Antes de llegar a mi casa, justo en la esquina, hay un señor que vende comida rápida, es alguien a quién veo a menudo y que nunca saludo, situación que me parece extraña, pero que me empeño en mantener por costumbre. Con él trabaja un tipo de mi edad, pero mucho más grande, lindo y corpulento; pero idiota; supongo que es el precio que tuvo que pagar por su belleza.
Llego a mi casa y saludo a mi gata, en ella está condensado todo lo que me gusta de esta realidad, todas mis emociones positivas se vuelvan en las caricias, los maullidos y los ronroneos. Subo a mi pieza y por alguna razón de esas que no entiendo, un impulso irrefrenable, una intuición extraña, cambio de lugar mi cama y todos los muebles.
Este era mi destino hoy, a este lugar tenía que llegar para darme cuenta de que para dormir, nosotros la clase media del siglo XXI usamos un colchón, una superficie blanda. Todavía no nos atrevemos a construir nuestra realidad en los sueños, todavía tenemos en las noches una posibilidad de contacto con lo más natural, blando e ilimitado. Todavía no somos capaces de ponerle barreras a lo que soñamos, y nos permitirnos hundirnos en las imágenes que nos anteceden y nos suceden sin necesidad de poner orden y fronteras a la experiencia onírica.
Es un tanto liberador saber que los edificios que construyo en sueños no necesitan costras de cemento para mantenerse en pie, y que los hago sobre almohadas de plumas, por lo que al caer no se van a hacer daño.
Para soñar no necesito aceras, el límite de mis sueños es una almohada suave, una frontera deformable, que se adapta a la posición que quiera y que además es cómoda.

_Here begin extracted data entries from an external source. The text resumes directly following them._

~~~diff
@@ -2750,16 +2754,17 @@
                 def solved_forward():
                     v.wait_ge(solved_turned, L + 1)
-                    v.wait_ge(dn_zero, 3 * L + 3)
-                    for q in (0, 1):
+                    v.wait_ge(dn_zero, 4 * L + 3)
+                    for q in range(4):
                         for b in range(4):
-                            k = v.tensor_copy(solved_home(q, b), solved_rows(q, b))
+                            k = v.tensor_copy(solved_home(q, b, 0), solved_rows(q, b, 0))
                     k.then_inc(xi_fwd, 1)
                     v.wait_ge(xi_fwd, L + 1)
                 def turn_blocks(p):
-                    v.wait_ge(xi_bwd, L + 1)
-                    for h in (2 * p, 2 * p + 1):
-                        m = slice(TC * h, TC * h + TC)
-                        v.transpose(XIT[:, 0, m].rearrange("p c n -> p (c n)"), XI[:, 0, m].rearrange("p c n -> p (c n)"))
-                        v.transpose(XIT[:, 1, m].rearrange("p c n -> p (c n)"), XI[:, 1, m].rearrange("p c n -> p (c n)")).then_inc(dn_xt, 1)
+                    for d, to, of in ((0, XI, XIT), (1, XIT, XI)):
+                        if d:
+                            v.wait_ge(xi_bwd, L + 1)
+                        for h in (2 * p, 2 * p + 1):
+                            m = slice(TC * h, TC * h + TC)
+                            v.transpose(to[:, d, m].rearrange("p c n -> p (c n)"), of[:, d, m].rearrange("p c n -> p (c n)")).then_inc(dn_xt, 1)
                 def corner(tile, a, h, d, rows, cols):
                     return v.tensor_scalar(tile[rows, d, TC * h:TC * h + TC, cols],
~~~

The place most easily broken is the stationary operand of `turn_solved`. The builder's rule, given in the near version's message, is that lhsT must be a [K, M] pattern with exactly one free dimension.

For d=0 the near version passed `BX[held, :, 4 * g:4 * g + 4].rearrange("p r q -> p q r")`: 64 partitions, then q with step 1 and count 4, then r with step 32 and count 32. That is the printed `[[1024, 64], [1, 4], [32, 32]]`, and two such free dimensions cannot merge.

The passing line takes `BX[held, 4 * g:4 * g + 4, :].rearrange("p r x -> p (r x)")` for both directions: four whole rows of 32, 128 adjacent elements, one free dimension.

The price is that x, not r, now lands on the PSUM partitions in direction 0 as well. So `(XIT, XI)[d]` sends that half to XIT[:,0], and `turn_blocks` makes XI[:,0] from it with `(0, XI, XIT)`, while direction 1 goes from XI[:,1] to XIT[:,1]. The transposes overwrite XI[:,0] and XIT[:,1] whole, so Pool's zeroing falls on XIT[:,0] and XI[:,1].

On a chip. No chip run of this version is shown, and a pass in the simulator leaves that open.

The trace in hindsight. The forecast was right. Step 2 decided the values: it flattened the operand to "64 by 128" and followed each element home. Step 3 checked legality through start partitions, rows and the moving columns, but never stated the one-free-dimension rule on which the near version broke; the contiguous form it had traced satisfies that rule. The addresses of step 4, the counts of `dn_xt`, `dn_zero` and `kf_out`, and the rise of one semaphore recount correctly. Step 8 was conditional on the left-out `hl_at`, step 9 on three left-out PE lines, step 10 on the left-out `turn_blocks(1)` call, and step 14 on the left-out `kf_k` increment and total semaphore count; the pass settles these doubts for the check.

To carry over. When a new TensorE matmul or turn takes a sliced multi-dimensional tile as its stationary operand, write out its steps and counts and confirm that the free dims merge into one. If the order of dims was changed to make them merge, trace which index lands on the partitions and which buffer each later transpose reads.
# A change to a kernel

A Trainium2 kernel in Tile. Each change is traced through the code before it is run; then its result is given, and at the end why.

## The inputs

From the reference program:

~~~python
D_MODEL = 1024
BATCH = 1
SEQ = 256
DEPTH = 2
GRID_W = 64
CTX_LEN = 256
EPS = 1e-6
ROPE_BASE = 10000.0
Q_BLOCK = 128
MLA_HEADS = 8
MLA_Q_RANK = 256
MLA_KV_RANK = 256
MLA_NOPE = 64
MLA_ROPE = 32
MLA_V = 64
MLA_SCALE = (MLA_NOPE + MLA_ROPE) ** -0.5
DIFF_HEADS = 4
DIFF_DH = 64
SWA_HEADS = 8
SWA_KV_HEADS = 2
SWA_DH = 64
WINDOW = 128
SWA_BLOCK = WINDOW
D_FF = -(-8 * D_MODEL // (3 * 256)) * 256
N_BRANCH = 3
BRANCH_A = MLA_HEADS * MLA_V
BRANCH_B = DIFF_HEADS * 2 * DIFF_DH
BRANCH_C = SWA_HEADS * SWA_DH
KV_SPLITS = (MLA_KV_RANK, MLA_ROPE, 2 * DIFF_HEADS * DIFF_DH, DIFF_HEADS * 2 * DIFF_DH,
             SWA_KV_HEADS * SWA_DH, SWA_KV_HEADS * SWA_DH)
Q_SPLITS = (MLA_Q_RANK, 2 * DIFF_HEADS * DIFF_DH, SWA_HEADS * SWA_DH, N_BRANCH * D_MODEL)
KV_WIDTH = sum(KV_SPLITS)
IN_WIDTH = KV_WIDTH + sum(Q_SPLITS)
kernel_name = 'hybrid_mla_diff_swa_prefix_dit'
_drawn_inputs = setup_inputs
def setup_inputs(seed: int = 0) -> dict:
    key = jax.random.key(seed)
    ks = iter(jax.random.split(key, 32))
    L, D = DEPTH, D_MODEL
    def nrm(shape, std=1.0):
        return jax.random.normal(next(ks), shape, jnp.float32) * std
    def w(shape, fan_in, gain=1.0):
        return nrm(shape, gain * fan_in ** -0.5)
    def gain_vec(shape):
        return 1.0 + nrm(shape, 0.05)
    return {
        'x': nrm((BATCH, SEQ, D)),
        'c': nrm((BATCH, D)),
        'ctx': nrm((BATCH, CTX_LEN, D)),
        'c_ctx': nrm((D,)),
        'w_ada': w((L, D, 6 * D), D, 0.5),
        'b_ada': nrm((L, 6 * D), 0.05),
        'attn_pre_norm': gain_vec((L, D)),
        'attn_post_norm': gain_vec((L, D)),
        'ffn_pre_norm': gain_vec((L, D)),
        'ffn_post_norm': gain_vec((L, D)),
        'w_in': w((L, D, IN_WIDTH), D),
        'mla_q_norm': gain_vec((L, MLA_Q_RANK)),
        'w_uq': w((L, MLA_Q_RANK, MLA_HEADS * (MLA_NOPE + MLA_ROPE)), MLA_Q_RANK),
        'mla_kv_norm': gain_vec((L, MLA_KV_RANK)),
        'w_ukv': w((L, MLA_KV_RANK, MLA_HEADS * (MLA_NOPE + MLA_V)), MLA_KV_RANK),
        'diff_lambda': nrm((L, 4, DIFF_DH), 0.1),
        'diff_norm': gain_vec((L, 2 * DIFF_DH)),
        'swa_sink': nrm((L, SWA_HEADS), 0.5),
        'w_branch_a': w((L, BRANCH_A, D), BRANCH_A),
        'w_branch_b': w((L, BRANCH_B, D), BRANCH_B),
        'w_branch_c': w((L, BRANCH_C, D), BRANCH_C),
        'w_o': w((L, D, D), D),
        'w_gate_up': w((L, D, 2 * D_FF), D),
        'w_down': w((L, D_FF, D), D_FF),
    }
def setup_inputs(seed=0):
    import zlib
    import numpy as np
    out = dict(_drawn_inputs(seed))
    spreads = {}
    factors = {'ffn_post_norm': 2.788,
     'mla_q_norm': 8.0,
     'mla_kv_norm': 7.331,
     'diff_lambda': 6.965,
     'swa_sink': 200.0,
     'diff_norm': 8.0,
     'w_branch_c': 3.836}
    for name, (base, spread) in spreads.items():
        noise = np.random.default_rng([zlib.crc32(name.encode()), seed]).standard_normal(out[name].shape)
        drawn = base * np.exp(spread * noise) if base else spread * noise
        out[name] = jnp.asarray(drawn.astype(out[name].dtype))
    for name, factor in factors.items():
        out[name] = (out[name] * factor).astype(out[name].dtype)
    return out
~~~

Supongo que ese es entonces mi destino. Mi meta es llegar a convertir los límites de mi realidad en almohadas, dejar de buscar cimientos seguros, creencias sobre las que apostar mis conocimientos para cambiarlos por delirios sin finalidad pero con mucho contenido.
Después de la furia y el ruido muchos mundos sin tiempo ni espacio definido, creaciones vaporosas de duración inaprensible. Supongo entonces que después de hoy, 9 p.m. debo llegar a algo parecido.